You have two underlying issues with your question, first scanf taking an ascii string and converting it to a binary number, that is one piece of software which uses a number of C libraries. I have seen for example compile time parsing vs runtime parsing give different conversion results on the same system. so in terms of error, if you want an exact number convert it yourself and place that binary number in the register/variable, otherwise accept what you get with the conversion and understand there may be rounding or clipping on the conversion that you didnt expect (which results in an accuracy issue, you didnt get the number you expected).
the second and real problem Pascal already answered. you only have x number if binary places. In terms of decimal if you had 3 decimal places the number 1.2345 would either have to be represented as 1.234 or 1.235. same for binary if you have 3 bits of mantissa then 1.0011 is either 1.001 or 1.010 depending on rounding. the mantissa length for IEEE floating point numbers is well documented you can simply google to find how many binary places you have for each precision.
What I thought was a trivial addition in standard C code compiled by GCC has confused me somewhat.
If I have a double called A and also a double called B, and A = a very small exponential say 1e-20 and B is a larger value for example 1e-5 - why does my double C which equals the summation A+B take on the dominant value B? I was hoping that when I specify to print to 25 decimal places I would get 1.00000000000000100000e-5.
Instead what I get is just 1.00000000000000000000e-5. Do I have to use long double or something else?
Very confused, and an easy question for most to answer I'm sure! Thanks for any guidance in advance.
Yes, there is not enough precision in the double mantissa. 2^53 (the precision of the double mantissa) is only slightly larger than 10^15 (the ratio between 10^20 and 10^5) so binary expansion and round off can easily squash small bits at the end.
http://en.wikipedia.org/wiki/Double-precision_floating-point_format
Google is your friend etc.
Floating point variables can hold a bigger range of value than fixed point, however their precision on significant digit has limits.
You can represent very big or very small numbers but the precision is dependent on the number of significant digit.
If you try to make operation between numbers very far in terms of exponent used to express them, the ability to work with them depends on the ability to represent them with the same exponent.
In your case when you try to sum the two numbers, the smaller numbers is matched in exponent with the bigger one, resulting in a 0 because its significant digit is out of range.
You can learn more for example on wiki
If I want to check that positive float A is less than the inverse square of another positive float B (in C99), could something go wrong if B is very small?
I could imagine checking it like
if(A<1/(B*B))
But if B is small enough, would this possibly result in infinity? If that were to happen, would the code still work correctly in all situations?
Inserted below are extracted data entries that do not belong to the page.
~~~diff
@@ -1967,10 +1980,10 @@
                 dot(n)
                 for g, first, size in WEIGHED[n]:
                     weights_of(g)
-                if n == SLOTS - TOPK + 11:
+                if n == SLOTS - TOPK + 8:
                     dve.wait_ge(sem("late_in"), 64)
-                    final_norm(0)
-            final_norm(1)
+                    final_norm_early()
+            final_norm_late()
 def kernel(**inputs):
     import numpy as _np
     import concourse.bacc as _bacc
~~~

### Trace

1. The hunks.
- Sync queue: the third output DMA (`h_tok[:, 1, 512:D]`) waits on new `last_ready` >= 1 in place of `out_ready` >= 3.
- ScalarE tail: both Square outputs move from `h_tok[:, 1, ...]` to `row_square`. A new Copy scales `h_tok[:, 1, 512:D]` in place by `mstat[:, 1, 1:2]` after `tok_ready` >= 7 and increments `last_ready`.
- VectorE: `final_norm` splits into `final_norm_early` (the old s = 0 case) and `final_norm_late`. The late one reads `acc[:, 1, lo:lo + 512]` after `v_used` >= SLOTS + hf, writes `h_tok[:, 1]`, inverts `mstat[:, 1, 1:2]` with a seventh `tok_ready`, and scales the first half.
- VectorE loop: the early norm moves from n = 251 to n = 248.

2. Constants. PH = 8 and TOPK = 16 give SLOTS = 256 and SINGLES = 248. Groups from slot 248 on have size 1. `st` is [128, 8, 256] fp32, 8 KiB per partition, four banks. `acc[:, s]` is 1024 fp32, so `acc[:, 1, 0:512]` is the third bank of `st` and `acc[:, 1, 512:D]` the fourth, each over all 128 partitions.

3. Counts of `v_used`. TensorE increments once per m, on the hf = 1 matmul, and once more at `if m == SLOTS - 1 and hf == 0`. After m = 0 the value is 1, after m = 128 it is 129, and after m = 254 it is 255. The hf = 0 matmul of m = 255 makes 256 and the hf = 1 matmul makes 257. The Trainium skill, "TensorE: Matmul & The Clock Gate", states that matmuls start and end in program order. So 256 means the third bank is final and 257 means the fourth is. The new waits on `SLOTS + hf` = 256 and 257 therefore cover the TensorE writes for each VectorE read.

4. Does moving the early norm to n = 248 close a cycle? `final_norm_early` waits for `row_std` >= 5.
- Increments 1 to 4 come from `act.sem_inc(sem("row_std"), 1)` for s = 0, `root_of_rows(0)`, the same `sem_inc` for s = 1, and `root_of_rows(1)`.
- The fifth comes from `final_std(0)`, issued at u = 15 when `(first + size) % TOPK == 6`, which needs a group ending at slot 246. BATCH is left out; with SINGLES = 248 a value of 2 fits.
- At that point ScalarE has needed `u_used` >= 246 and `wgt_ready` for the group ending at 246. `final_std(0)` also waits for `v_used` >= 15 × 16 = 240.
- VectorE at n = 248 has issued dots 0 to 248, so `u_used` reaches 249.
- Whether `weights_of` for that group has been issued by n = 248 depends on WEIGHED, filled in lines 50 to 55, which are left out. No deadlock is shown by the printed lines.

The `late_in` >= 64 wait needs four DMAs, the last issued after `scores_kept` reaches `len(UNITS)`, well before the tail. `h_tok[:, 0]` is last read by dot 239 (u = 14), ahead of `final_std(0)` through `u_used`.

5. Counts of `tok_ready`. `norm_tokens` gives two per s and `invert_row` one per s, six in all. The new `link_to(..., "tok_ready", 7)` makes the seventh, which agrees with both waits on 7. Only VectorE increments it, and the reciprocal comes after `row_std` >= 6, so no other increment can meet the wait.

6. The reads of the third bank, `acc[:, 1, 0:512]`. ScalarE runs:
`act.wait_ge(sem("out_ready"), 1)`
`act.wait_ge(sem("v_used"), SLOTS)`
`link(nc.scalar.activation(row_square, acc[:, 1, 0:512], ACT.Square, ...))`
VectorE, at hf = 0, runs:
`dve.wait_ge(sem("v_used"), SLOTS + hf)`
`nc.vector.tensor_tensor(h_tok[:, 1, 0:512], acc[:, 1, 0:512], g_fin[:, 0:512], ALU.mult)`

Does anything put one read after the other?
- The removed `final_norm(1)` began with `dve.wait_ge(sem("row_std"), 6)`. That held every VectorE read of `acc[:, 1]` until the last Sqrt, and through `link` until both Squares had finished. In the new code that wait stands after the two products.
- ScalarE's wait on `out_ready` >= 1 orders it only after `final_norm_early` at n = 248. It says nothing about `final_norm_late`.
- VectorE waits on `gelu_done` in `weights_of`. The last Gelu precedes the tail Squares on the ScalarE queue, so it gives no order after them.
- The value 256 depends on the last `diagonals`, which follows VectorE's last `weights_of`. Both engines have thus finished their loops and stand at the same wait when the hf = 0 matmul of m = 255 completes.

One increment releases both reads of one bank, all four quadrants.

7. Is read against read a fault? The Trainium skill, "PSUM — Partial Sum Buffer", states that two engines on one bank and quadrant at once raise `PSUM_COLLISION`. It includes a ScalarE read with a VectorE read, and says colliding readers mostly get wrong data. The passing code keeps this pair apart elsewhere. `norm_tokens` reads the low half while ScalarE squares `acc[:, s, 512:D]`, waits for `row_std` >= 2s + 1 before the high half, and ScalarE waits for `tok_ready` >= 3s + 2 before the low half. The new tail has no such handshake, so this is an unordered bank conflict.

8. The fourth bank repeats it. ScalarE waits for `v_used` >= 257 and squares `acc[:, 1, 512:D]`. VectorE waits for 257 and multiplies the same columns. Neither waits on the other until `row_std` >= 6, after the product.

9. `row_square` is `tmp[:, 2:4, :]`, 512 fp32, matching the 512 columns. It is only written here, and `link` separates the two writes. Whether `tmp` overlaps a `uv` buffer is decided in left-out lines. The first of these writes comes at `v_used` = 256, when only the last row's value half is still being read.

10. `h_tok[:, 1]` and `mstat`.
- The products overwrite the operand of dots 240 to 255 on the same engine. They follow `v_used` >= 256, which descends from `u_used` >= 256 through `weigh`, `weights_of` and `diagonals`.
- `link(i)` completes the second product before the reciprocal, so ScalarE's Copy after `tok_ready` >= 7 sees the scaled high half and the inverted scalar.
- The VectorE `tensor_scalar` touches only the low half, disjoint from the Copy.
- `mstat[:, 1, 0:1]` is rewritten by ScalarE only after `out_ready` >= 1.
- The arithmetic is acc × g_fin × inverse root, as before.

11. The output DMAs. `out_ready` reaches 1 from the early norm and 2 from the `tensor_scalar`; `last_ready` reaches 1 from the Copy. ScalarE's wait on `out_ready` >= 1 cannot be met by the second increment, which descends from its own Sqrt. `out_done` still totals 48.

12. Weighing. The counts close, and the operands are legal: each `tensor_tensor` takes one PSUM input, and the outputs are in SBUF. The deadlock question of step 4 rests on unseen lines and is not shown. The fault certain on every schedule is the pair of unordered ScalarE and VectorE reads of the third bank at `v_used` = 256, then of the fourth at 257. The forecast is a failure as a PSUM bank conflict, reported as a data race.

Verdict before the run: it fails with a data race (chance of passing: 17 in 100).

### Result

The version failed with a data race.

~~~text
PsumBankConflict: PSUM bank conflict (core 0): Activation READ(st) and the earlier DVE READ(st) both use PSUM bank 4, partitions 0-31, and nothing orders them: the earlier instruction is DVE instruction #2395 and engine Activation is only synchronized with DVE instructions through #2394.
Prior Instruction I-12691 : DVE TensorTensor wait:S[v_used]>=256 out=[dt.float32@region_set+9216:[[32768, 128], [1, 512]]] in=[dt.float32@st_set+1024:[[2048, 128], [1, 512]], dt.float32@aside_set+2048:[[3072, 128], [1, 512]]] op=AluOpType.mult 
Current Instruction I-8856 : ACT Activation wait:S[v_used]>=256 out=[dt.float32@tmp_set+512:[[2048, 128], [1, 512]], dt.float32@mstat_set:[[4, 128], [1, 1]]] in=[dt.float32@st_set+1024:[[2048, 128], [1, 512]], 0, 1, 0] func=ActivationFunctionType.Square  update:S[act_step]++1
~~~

In a similar vein, I might do
if(1/A>B*B)
... which might be slightly better because B*B might be zero if B is small (is this true?)
Finally, a solution that I can't imagine being wrong is
if(sqrt(1/A)>B)
which I don't think would ever result in zero division, but still might be problematic if A is close to zero.
So basically, my questions are:
Can 1/X ever be infinity if X is greater than zero (but small)?
Can X*X ever be zero if X is greater than zero?
Will comparisons with infinity work the way I would expect them to?
EDIT: for those of you who are wondering, I ended up doing
if(B*A*B<1)
I did it in that order as it is visually unambiguous which multiplication occurs first.
If you want to handle the entire range of possible values of A and B, then you need to be a little bit careful, but this really isn't too complicated.
The suggestion of using a*b*b < 1. is a good one; if b is so tiny that a*b*b underflows to zero, then a is necessarily smaller than 1./(b*b). Conversely, if b is so large that a*b*b overflows to infinity, then the condition will (correctly) not be satisfied. (Potatoswatter correctly points out in a comment on another post that this does not work properly if you write it b*b*a, because b*b might overflow to infinity even when the condition should be true, if a happens to be denormal. However, in C, multiplication associates left-to-right, so that is not an issue if you write it a*b*b and your platform adheres to a reasonable numerics model.)
Because you know a priori that a and b are both positive numbers, there is no way for a*b*b to generate a NaN, so you needn't worry about that condition. Overflow and underflow are the only possible misbehaviors, and we have accounted for them already. If you needed to support the case where a or b might be zero or infinity, then you would need to be somewhat more careful.
To answer your direct questions: (answers assume IEEE-754 arithmetic)
Can 1/X ever be infinity if X is greater than zero (but small)?
Yes! If x is a small positive denormal value, then 1/x can overflow and produce infinity. For example, in double precision in the default rounding mode, 1 / 0x1.0p-1024 will overflow.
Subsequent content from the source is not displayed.